_TASK DETAILS_: Find the string "bmul" in the listing below and return each line it appears in.

::: PROVIDED INFORMATION :::

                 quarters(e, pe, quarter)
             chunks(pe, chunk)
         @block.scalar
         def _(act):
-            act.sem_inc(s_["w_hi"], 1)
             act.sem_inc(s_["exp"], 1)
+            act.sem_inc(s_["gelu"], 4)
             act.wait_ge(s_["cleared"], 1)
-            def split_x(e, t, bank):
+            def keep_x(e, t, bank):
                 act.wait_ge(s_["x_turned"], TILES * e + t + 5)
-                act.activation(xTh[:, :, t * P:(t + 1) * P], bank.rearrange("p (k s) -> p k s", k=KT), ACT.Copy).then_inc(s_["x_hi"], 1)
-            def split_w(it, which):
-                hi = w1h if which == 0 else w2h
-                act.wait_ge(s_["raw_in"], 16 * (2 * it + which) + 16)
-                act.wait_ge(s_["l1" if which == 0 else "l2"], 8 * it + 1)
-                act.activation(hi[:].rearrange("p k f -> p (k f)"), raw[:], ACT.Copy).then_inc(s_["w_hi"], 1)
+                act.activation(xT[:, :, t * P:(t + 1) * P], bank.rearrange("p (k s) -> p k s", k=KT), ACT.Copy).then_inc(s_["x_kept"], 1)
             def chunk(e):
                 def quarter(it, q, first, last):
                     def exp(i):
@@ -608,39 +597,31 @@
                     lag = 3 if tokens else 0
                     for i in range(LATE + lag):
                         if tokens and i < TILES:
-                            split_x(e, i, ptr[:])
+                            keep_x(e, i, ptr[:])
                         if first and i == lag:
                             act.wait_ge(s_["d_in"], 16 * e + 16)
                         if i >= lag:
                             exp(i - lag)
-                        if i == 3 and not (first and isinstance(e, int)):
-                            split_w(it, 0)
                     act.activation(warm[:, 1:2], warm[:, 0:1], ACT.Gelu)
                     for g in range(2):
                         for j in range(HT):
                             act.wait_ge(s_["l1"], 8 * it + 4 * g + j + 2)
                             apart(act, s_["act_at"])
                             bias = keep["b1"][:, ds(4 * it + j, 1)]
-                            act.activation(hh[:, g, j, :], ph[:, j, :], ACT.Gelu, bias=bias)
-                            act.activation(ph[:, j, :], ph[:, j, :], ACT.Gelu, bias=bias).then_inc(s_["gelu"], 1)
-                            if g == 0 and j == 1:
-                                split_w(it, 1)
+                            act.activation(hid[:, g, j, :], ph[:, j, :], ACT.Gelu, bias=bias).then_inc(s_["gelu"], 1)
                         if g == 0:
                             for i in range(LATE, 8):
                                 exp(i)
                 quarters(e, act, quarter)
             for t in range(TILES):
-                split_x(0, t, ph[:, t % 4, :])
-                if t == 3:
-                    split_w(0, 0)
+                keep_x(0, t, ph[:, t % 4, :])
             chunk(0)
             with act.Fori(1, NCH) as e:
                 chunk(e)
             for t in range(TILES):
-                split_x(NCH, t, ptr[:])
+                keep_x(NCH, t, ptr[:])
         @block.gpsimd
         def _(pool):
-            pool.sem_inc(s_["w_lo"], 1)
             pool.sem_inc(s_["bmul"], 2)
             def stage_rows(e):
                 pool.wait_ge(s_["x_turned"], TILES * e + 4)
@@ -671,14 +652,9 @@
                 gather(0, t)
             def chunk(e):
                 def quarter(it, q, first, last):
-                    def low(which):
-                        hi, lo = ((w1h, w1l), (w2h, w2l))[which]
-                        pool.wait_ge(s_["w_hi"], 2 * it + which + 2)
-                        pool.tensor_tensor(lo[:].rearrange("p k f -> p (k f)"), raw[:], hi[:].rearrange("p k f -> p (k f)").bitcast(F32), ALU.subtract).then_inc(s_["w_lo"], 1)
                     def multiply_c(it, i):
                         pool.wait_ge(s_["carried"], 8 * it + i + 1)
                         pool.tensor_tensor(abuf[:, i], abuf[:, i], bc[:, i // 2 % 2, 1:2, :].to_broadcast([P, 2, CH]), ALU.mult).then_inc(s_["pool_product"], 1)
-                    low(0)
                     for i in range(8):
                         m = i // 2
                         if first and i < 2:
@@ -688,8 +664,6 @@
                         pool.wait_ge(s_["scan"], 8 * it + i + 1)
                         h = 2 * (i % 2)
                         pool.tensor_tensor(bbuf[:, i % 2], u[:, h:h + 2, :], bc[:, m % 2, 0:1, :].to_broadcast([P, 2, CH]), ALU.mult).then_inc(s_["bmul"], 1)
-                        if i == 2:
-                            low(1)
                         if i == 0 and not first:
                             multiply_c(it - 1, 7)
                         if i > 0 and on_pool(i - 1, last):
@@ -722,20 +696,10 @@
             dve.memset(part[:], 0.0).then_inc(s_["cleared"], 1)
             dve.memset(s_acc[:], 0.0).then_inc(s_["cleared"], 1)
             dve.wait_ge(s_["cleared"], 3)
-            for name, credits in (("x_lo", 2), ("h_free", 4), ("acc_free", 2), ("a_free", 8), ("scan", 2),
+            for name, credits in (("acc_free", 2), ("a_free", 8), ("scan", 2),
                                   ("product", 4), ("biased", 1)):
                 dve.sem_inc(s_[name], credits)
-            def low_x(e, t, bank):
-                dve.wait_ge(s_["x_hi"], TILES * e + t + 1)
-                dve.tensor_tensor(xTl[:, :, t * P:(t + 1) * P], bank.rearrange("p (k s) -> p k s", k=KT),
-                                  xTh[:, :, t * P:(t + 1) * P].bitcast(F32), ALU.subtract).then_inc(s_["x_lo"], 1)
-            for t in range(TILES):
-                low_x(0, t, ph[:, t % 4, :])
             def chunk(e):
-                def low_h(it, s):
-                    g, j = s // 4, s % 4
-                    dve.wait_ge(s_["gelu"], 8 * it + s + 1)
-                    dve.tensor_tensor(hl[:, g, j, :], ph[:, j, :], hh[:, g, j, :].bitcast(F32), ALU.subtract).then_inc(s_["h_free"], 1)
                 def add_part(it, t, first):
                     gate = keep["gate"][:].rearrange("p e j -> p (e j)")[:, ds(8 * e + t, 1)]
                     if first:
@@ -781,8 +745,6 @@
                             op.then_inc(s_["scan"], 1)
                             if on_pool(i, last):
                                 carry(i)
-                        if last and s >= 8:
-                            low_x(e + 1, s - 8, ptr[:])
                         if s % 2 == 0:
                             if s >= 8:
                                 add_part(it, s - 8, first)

:::

_RESULT_:
             pool.sem_inc(s_["bmul"], 2)
                         pool.tensor_tensor(bbuf[:, i % 2], u[:, h:h + 2, :], bc[:, m % 2, 0:1, :].to_broadcast([P, 2, CH]), ALU.mult).then_inc(s_["bmul"], 1)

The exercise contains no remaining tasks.